I wonder how to extract the Multivariate Tests: Site portion from the output of fm1 in the following MWE.
library(car)
fm1 <- summary(Anova(lm(cbind(Al, Fe, Mg, Ca, Na) ~ Site, data=Pottery)))
fm1
Type II MANOVA Tests:
Sum of squares and products for error:
Al Fe Mg Ca Na
Al 48.2881429 7.08007143 0.60801429 0.10647143 0.58895714
Fe 7.0800714 10.95084571 0.52705714 -0.15519429 0.06675857
Mg 0.6080143 0.52705714 15.42961143 0.43537714 0.02761571
Ca 0.1064714 -0.15519429 0.43537714 0.05148571 0.01007857
Na 0.5889571 0.06675857 0.02761571 0.01007857 0.19929286
------------------------------------------
Term: Site
Sum of squares and products for the hypothesis:
Al Fe Mg Ca Na
Al 175.610319 -149.295533 -130.809707 -5.8891637 -5.3722648
Fe -149.295533 134.221616 117.745035 4.8217866 5.3259491
Mg -130.809707 117.745035 103.350527 4.2091613 4.7105458
Ca -5.889164 4.821787 4.209161 0.2047027 0.1547830
Na -5.372265 5.325949 4.710546 0.1547830 0.2582456
Multivariate Tests: Site
Df test stat approx F num Df den Df Pr(>F)
Pillai 3 1.55394 4.29839 15 60.00000 2.4129e-05 ***
Wilks 3 0.01230 13.08854 15 50.09147 1.8404e-12 ***
Hotelling-Lawley 3 35.43875 39.37639 15 50.00000 < 2.22e-16 ***
Roy 3 34.16111 136.64446 5 20.00000 9.4435e-15 ***
---
Signif. codes: 0 ‘***’ 0.001 ‘**’ 0.01 ‘*’ 0.05 ‘.’ 0.1 ‘ ’ 1
I also couldn't find how to extract the table of tests but as a workaround you can calculate the results by running the Anova command over all test types.
However the print method, print.Anova.mlm does not return the results, so this needs to be tweaked a little.
library(car)
# create new print function
outtests <- car:::print.Anova.mlm
# allow the function to return the results and disable print
body(outtests)[[16]] <- quote(invisible(tests))
body(outtests)[[15]] <- NULL
# Now run the regression
mod <- lm(cbind(Al, Fe, Mg, Ca, Na) ~ Site, data=Pottery)
# Run the Anova over all tests
tab <- lapply(c("Pillai", "Wilks", "Hotelling-Lawley", "Roy"),
function(i) outtests(Anova(mod, test.statistic=i)))

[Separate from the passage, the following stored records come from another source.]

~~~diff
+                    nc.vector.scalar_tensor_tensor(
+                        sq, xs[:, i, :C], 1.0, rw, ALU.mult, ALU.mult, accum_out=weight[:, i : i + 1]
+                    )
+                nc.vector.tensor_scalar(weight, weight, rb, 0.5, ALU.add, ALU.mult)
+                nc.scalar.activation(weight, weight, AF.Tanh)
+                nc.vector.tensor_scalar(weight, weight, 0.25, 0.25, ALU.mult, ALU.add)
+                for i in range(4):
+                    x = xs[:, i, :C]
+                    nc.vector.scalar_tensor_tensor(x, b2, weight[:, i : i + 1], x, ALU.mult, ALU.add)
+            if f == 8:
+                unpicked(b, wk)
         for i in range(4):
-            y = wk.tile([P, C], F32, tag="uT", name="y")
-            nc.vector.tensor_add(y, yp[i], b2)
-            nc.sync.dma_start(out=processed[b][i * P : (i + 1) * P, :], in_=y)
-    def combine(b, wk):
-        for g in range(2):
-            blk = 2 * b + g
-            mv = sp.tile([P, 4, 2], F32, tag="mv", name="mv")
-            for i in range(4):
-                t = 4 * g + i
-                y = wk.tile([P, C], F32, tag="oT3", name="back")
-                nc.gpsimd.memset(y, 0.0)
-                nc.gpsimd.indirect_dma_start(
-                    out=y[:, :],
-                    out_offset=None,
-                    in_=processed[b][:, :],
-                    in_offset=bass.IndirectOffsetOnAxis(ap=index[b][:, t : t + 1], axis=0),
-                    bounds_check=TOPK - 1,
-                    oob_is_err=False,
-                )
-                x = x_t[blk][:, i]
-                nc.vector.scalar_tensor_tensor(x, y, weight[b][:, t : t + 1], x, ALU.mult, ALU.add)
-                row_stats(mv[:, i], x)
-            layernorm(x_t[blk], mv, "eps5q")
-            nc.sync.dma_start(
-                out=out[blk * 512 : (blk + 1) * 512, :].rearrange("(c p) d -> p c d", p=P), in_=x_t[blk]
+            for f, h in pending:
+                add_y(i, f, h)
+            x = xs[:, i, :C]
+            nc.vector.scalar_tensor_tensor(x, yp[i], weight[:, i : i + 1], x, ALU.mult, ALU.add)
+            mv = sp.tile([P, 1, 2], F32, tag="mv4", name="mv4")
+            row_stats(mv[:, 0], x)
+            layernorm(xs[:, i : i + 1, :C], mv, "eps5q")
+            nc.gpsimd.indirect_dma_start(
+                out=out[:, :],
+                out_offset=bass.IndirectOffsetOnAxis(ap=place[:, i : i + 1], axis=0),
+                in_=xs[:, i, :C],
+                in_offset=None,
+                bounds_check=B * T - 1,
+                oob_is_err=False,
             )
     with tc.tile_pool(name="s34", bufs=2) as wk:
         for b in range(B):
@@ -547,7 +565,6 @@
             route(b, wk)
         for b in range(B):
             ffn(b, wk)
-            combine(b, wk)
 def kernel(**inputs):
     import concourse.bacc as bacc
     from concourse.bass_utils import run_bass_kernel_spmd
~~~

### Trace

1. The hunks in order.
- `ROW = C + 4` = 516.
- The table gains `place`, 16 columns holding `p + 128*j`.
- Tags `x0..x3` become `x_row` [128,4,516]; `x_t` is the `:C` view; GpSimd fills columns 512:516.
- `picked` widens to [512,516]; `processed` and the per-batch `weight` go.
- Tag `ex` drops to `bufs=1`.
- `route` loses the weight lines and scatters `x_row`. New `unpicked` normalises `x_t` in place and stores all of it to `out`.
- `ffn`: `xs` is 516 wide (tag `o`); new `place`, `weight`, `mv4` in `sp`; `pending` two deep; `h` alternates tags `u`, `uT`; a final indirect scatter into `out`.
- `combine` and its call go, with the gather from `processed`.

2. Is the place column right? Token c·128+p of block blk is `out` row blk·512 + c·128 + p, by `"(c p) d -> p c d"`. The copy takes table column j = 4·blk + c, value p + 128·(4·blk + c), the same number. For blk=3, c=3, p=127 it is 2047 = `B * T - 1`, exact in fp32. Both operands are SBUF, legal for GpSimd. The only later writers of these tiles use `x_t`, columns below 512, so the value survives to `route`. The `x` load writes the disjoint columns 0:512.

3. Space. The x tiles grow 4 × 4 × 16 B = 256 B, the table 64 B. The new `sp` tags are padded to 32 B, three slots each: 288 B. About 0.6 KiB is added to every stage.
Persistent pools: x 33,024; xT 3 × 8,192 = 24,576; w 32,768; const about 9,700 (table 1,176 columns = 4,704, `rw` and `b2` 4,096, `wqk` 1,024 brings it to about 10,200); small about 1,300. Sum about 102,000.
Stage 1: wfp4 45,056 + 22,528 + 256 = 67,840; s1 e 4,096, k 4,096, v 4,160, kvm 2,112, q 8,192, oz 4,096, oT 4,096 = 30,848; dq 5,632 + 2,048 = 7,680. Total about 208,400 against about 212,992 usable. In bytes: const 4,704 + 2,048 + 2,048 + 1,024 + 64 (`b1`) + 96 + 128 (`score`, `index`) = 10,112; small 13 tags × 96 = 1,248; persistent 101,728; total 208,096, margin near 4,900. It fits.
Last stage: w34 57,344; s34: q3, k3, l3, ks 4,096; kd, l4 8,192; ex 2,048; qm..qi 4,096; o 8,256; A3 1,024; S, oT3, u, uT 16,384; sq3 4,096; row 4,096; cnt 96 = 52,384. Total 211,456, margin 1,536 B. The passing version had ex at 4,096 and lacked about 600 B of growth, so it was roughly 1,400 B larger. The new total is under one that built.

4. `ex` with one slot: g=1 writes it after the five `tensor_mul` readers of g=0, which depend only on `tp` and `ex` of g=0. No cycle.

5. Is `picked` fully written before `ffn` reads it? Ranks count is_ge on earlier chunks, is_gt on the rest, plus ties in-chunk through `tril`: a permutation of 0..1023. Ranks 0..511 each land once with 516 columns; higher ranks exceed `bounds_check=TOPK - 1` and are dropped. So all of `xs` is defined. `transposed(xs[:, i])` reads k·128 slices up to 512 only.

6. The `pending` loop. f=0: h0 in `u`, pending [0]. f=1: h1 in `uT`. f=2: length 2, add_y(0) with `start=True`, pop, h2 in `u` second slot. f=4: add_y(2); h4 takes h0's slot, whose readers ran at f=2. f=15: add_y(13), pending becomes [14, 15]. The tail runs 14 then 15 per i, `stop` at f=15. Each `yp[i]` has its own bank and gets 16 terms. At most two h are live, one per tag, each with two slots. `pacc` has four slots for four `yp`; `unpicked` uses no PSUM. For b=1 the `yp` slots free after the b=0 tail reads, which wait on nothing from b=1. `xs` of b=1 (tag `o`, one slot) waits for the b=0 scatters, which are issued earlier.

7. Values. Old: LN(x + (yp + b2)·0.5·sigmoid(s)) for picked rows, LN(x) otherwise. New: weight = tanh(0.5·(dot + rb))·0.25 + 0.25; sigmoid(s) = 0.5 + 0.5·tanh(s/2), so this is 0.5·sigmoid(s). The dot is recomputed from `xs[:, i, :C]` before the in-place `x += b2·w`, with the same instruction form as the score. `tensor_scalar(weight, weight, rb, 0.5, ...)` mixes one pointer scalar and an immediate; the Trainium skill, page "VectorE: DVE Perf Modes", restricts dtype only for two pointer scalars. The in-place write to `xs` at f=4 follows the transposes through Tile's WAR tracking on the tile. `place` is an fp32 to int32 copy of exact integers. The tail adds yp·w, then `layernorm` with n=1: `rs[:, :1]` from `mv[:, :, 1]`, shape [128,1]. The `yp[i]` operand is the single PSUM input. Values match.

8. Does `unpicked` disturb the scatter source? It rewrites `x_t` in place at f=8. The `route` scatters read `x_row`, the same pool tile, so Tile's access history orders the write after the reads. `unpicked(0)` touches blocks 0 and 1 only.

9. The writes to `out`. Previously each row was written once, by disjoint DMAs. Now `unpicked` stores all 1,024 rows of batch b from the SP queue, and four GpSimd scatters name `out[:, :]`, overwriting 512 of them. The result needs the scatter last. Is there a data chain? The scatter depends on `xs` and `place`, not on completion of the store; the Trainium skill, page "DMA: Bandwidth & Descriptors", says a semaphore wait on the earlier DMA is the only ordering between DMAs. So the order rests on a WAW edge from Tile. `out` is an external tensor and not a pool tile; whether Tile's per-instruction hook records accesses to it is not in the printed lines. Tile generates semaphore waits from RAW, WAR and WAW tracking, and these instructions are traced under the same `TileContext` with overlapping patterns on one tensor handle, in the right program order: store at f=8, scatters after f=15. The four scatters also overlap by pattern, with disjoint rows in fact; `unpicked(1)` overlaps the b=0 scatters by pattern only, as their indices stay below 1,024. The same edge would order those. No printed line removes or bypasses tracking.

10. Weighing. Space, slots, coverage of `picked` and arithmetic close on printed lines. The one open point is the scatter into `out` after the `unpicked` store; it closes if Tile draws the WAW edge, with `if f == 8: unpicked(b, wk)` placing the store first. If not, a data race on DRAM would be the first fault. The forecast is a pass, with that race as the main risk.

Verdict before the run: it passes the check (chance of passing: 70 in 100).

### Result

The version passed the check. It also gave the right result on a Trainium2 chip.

tab <- do.call(rbind, tab)
row.names(tab) <- c("Pillai", "Wilks", "Hotelling-Lawley", "Roy")
tab
# Type II MANOVA Tests: Pillai test statistic
# Df test stat approx F num Df den Df Pr(>F)
#Pillai 3 1.554 4.298 15 60.000 2.413e-05 ***
#Wilks 3 0.012 13.089 15 50.091 1.840e-12 ***
#Hotelling-Lawley 3 35.439 39.376 15 50.000 < 2.2e-16 ***
#Roy 3 34.161 136.644 5 20.000 9.444e-15 ***
#---
#Signif. codes: 0 ‘***’ 0.001 ‘**’ 0.01 ‘*’ 0.05 ‘.’ 0.1 ‘ ’ 1
As the output table is of class anova and data.frame you can use xtable on it.
xtable:::xtable(tab)
fm1$multivariate.tests gets you to the Site portion of the fm1 output.
Then you could use a combination of cat and capture.output for nice printing, or just capture.output for a character vector.
> cat(capture.output(fm1$multivariate.tests)[18:26], sep = "\n")
#
# Multivariate Tests: Site
# Df test stat approx F num Df den Df Pr(>F)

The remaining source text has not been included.